After a bidding war, they purchased the house by taking out a fixed-rate mortgage. In 1995, they refinanced for $162,000 with a new 30-year mortgage at a fixed rate of 7.25 percent with First Union Bank, settling their original debt.

In June 2005, their financial situation got complicated when the couple sought to buy a farm property in Virginia and sell their Cold Spring home.

They knew that temporarily they might own both properties because of timing, but did not foresee the problems that lay ahead due to new financing which, instead of a standard mortgage, had to be broken into a few agreements to satisfy Wells Fargo's requirements.

They applied for what they thought was traditional refinancing; one new mortgage for $522,000. On the day they signed the papers in Fishkill, the Websters received $299,000 to purchase their new property in Dugspur, Va., plus $50,000 and the belief that their 1995 mortgage was paid.

Scott Webster said a Wells Fargo representative explained that because of the large loan amount of $522,000, it had to be split into separate agreements. They were presented with a loan for less than they had applied for, a $380,000 mortgage plus a document called a "consolidated mortgage" that was to include the original $162,000 and provide them with a $150,000 home-equity line of credit, which they could draw on if needed.

Recorded papers in the county office show the $162,000 still outstanding in addition to the $380,000, the consolidated $522,000 and the $150,000 equity line, for a total of $1,214,000. The Websters have been unable to correct the paperwork to show the $162,000 loan was paid off or that there should never have been an additional $522,000 loan. They are contending they are victims of predatory lending - sort of a bait and switch.

"We cannot get a clear title unless this debt is properly resolved," said Jean Allen Webster. "We have already lost a couple of sales as a result of this problem."

Their New York house did not sell as expected, and the Websters contend that it is due to the title problems. After they defaulted on three $4,000 payments, Wells Fargo initiated legal action Dec. 15, 2006.

"We never believed that at this point in our lives, when we should be enjoying retirement or at least semi-retirement, that we would find ourselves caught up in such a fiasco as this current mortgage-market scandal," Scott Webster wrote in a Sept. 30 letter to banking officials. "Before we got sucked into this financial mire, we had an excellent credit score of 769."
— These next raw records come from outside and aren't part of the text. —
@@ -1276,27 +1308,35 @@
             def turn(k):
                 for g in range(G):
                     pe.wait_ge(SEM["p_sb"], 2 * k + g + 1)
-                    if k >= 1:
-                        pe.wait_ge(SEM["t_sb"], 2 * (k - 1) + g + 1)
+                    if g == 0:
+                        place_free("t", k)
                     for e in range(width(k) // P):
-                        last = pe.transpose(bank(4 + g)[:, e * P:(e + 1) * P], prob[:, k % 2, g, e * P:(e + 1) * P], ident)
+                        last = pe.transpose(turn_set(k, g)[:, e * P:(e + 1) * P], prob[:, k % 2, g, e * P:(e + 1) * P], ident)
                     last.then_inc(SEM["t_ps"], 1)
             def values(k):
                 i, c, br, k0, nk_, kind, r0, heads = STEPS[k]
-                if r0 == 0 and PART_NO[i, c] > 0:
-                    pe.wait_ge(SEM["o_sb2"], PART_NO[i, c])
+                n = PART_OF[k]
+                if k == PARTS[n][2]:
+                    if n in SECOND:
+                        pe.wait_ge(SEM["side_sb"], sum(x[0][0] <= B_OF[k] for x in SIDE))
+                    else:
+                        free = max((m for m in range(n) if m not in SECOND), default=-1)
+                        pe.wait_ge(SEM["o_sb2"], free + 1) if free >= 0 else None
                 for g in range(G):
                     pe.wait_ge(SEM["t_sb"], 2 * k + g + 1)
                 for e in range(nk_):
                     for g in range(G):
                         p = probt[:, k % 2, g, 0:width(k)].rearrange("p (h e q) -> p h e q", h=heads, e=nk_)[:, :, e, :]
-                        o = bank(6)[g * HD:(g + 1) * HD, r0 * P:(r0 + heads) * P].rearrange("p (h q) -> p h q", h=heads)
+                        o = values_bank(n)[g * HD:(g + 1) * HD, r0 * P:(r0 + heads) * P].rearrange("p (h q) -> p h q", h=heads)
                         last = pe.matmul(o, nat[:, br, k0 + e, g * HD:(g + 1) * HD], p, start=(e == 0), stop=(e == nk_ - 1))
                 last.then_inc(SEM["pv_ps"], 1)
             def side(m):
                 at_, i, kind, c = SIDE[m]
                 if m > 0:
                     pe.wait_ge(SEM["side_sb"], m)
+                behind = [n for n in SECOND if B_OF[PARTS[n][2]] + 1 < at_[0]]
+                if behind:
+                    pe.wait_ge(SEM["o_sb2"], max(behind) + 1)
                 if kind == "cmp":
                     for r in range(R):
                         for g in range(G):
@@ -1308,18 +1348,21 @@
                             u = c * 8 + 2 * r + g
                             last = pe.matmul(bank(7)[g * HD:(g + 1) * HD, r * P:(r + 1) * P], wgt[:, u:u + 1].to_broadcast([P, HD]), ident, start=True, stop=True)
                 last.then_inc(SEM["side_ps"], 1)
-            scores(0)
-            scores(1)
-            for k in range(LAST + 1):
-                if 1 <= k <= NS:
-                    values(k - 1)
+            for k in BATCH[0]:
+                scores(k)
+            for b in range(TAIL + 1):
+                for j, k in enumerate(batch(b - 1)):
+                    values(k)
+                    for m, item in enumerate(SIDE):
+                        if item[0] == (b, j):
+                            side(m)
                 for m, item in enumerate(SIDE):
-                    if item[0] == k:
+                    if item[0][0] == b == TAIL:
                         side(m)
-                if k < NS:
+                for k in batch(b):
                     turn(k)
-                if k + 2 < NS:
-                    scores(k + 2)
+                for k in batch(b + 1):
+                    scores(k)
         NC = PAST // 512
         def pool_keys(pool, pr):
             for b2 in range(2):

Jean Allen Webster said that once the process started, Wells Fargo was not particularly helpful. In fact, the Websters believe they are victims of "predatory lending" and plan to sue the loan company.

They have created their own Web site at www.the-cri.com/congress.htm to tell "Our Great American Nightmare!"

"We ran into financial problems and it has been one thing after another," she said. "It is really hard to focus on anything else."

Wells Fargo said it tries to help customers in trouble.

"Contacting the servicer remains the most critical step a customer should take. In 2006, 30 percent of Wells Fargo Home Mortgage customers who went into foreclosure never contacted us," Kevin Waetke, communications manager/assistant vice president for the Home & Consumer Finance Group, wrote in an e-mail to The Journal News. The company, he said, offers a toll-free number so customers can talk with a financial expert about credit management, and the expert works with customers to prevent foreclosure.

"We know that foreclosures are emotionally devastating and is an event that can take years to overcome. Despite a lender's best efforts, there will be some customers we will not be able to help," he said, adding that he was not authorized to comment specifically on any client's situation.

Sometimes a homeowner must sell the property, said Diane Chipman, co-director of the Putnam County Housing Corp, a federally funded program that advises families in financial crisis.

"People are always asking, 'Why did this happen to us?' " she said, adding she was unaware of the Websters' situation.

"It is usually a case of buyer beware. And I think it is always good to have an experienced attorney."